§ SOURCE MATERIAL
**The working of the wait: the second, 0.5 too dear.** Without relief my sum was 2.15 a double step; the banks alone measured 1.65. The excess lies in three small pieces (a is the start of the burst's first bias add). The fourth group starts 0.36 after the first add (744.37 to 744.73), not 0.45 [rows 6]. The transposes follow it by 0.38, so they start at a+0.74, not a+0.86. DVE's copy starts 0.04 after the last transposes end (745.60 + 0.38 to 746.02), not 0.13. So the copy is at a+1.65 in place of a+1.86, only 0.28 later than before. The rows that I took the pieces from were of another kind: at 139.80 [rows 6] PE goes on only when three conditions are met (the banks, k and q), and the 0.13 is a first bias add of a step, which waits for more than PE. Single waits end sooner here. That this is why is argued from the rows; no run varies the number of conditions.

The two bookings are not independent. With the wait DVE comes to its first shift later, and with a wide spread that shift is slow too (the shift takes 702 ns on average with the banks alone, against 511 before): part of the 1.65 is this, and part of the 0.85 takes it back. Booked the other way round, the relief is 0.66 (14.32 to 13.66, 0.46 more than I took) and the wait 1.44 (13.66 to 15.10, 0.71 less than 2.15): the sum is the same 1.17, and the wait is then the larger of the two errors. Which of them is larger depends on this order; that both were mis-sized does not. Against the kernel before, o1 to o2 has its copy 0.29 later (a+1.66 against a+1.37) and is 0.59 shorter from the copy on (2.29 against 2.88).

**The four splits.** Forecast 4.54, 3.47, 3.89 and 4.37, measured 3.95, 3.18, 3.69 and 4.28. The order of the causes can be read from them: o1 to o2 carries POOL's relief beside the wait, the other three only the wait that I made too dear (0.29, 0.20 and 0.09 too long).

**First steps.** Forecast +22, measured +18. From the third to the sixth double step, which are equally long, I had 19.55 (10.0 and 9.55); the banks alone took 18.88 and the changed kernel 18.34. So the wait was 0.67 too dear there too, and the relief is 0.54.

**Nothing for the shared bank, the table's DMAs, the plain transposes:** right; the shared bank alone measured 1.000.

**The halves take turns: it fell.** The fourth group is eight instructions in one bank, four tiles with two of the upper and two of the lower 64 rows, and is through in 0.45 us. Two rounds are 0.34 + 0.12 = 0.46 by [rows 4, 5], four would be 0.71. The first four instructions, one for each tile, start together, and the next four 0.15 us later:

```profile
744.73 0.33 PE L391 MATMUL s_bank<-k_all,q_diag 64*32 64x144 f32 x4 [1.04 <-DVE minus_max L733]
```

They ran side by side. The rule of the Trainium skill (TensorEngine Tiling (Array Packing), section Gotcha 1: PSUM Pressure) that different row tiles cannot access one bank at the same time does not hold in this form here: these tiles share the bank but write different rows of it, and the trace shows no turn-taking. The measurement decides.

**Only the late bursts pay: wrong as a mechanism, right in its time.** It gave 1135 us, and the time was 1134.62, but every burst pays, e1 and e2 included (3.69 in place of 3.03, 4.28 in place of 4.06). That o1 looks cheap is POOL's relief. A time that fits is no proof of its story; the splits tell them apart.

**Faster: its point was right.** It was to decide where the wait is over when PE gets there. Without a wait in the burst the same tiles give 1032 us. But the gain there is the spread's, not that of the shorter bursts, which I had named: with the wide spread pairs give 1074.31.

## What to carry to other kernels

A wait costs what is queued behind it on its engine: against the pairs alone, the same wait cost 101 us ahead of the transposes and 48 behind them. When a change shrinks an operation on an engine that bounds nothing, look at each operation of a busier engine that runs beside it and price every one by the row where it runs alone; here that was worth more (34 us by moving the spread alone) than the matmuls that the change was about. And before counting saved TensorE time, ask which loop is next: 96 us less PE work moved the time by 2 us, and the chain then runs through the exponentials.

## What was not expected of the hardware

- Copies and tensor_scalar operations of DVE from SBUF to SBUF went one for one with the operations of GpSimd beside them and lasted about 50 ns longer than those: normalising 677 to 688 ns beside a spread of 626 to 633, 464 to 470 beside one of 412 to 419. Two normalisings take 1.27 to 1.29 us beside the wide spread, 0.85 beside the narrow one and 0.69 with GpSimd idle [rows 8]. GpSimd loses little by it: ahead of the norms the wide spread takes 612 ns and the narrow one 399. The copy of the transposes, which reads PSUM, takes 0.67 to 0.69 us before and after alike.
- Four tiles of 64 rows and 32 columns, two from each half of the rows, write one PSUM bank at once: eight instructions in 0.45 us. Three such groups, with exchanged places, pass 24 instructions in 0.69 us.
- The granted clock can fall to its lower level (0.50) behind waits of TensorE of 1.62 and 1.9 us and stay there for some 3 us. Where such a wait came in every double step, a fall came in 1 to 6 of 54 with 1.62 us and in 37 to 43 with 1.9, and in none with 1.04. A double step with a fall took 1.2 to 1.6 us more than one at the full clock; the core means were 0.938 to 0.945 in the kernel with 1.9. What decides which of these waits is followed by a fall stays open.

§ TASK REQUIREMENTS
Gather from the data above every line with the string "write".

§ WRITTEN ANSWER
They ran side by side. The rule of the Trainium skill (TensorEngine Tiling (Array Packing), section Gotcha 1: PSUM Pressure) that different row tiles cannot access one bank at the same time does not hold in this form here: these tiles share the bank but write different rows of it, and the trace shows no turn-taking. The measurement decides.
- Four tiles of 64 rows and 32 columns, two from each half of the rows, write one PSUM bank at once: eight instructions in 0.45 us. Three such groups, with exchanged places, pass 24 instructions in 0.69 us.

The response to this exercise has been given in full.